Atualmente, a quantia é de R$ 1,3 mil e, na sexta-feira (20), o Conselho da Magistratura apresentou um projeto para aumentar esse valor para R$ 2,6 mil. Esse valor seria pago só uma vez, no final do ano.

No entanto, por causa do recesso, o projeto proposto pelo corregedor-geral de Justiça, José Zuquim Nogueira, só deve votado em janeiro. Além dele, o conselho é comporto pelo presidente do TJ e pelo vice-presidente.

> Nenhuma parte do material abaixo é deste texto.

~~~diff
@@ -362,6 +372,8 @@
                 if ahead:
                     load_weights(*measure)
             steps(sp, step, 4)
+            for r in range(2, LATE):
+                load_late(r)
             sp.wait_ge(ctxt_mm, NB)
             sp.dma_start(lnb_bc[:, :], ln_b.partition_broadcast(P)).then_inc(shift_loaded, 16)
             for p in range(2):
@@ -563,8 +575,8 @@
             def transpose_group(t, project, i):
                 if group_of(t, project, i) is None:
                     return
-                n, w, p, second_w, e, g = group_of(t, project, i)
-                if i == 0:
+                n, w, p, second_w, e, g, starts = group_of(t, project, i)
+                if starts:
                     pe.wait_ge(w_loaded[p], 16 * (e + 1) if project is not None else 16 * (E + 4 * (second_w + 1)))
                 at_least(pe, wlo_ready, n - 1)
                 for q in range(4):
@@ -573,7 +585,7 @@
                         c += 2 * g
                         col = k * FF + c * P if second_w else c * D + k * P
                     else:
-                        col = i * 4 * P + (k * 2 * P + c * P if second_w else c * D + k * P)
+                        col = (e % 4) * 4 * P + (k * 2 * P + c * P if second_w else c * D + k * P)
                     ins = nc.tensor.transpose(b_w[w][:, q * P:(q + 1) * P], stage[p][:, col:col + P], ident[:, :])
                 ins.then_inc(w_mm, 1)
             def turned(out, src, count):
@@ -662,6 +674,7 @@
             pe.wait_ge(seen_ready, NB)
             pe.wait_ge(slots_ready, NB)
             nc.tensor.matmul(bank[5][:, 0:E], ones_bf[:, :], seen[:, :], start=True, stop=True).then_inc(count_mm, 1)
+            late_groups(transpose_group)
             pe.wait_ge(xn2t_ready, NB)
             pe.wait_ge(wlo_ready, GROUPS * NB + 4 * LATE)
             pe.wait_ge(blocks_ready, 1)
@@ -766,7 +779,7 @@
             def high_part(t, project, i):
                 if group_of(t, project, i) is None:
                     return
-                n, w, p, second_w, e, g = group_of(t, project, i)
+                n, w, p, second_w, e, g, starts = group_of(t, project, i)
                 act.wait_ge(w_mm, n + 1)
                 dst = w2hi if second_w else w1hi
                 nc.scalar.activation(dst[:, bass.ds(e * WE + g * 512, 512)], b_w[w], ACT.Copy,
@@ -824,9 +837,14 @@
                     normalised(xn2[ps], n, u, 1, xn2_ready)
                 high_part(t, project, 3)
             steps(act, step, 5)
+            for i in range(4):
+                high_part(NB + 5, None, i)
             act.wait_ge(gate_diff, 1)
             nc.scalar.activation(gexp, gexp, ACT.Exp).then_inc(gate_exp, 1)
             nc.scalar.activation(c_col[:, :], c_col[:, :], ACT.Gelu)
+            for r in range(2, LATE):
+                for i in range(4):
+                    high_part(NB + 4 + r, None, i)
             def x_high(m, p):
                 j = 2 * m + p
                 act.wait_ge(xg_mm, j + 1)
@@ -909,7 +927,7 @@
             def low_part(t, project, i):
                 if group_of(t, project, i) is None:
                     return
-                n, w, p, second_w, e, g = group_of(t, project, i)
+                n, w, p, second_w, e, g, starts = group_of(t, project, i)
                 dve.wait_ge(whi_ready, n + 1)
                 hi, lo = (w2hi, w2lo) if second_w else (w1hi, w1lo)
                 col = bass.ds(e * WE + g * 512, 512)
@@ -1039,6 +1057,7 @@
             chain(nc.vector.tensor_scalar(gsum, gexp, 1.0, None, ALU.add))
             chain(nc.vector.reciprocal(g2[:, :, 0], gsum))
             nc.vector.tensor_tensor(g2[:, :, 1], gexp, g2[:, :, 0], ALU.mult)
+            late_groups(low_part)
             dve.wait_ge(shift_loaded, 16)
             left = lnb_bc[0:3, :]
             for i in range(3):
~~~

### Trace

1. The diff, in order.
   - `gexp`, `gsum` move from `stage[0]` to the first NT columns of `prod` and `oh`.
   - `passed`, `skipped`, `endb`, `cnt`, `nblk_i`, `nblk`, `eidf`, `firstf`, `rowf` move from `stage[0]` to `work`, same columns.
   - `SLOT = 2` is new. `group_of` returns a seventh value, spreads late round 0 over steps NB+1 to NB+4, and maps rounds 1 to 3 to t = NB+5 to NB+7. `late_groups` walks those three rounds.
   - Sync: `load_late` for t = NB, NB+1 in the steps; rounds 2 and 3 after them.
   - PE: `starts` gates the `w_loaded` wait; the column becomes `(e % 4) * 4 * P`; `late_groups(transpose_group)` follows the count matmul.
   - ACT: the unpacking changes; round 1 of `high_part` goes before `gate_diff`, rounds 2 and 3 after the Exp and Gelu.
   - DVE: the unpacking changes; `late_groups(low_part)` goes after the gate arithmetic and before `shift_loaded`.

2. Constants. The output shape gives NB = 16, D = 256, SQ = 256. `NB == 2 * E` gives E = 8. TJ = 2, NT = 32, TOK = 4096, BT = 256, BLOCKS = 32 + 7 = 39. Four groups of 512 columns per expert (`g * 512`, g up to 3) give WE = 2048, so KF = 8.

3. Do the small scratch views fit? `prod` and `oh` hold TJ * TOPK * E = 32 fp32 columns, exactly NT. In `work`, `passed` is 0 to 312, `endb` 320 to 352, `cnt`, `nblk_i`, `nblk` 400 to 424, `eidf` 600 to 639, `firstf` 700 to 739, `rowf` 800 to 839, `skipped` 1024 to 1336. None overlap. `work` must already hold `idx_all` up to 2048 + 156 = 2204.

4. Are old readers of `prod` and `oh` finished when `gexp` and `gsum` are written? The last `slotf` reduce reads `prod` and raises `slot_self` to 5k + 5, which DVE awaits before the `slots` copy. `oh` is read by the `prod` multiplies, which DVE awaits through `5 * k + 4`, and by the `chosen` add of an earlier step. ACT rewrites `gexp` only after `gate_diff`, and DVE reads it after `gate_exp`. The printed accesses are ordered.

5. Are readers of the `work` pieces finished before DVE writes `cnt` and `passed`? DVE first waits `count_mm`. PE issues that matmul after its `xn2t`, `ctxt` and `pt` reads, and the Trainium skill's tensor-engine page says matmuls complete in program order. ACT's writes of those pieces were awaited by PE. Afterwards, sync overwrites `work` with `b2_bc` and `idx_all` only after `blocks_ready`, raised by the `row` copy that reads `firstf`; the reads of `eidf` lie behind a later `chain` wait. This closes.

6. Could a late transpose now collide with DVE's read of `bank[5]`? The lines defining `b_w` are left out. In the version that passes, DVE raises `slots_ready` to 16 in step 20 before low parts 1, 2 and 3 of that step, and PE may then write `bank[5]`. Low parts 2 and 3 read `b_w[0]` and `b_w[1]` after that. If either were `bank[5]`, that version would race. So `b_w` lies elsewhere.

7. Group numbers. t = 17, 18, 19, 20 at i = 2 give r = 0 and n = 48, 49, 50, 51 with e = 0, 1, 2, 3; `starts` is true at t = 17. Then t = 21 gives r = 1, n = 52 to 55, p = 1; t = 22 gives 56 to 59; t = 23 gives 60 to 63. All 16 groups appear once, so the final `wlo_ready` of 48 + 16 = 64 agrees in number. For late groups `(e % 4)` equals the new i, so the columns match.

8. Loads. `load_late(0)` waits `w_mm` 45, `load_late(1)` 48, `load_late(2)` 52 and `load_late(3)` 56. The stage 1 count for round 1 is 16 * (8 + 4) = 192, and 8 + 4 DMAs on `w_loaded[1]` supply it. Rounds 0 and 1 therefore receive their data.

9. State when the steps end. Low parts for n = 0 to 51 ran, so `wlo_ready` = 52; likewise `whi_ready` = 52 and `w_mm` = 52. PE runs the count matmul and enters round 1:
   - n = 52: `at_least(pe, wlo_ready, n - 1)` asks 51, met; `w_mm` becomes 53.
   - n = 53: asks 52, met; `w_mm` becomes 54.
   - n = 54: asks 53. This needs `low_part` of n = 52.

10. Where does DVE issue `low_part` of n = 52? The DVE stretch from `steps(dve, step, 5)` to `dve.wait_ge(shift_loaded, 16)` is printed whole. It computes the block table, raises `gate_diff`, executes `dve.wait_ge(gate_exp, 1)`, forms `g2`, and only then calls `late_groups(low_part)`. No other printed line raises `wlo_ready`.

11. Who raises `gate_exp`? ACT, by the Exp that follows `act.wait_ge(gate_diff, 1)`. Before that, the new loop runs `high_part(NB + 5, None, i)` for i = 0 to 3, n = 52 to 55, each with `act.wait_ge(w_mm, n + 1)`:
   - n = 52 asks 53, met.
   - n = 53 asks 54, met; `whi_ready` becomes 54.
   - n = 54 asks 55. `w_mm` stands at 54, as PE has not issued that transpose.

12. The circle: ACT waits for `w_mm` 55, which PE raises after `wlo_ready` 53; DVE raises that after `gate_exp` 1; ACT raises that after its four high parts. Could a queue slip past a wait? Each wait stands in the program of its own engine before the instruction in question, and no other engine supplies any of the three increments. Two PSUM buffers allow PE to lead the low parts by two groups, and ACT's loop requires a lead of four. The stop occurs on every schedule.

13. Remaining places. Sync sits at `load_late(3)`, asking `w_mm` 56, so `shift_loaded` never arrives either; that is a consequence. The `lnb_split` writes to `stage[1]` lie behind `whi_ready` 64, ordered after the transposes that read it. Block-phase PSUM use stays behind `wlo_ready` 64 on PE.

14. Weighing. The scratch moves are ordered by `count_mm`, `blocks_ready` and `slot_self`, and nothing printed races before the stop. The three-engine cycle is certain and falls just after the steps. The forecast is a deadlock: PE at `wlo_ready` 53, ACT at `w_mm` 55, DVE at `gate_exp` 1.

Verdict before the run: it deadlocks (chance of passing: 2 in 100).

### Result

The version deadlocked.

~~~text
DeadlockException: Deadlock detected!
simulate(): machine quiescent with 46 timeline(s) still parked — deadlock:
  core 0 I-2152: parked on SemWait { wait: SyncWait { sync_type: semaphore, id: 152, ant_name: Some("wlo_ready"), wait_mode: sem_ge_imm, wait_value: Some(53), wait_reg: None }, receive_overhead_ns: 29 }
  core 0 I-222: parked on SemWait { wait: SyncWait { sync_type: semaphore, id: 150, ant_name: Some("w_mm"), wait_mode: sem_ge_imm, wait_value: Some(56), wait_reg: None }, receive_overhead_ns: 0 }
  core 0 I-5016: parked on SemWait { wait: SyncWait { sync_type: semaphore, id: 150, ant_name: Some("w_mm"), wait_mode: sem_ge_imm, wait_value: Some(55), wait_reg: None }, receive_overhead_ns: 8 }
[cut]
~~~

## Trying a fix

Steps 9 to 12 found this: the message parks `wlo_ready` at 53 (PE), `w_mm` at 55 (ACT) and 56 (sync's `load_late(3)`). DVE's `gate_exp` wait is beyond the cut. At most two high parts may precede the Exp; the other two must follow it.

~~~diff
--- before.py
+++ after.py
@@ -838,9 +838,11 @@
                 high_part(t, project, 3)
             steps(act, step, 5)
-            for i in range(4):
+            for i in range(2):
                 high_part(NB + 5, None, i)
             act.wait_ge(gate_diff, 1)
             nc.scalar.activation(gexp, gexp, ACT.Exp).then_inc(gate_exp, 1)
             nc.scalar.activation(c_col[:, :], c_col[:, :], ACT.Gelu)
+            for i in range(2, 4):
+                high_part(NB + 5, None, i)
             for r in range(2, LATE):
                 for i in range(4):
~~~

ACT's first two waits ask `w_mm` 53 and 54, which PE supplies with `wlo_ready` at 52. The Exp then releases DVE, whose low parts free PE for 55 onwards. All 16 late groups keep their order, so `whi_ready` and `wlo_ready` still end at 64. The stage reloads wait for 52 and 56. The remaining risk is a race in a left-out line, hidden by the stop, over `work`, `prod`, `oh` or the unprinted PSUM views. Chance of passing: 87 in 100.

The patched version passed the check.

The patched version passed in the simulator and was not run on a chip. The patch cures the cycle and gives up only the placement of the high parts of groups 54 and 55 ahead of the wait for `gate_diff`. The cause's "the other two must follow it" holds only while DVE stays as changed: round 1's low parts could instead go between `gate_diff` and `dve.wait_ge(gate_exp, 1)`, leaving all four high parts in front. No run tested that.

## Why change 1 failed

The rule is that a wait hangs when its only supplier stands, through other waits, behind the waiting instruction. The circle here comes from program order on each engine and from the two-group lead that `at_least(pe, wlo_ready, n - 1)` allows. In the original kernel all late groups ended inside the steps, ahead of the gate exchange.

Se o projeto for aprovado, todos os servidores vão receber o valor retroativo. Nos últimos dois anos foram pagos.

Recomposição salarial e auxílio-alimentação

Existe ainda a possibilidade de aumentar o valor pago de auxílio alimentação a servidores e magistrados do Tribunal de Justiça. O benefício deve passar de R$ 1.150 para R$ 1.430, o que representa cerca de 20%. O valor é o mesmo para magistrados e servidores.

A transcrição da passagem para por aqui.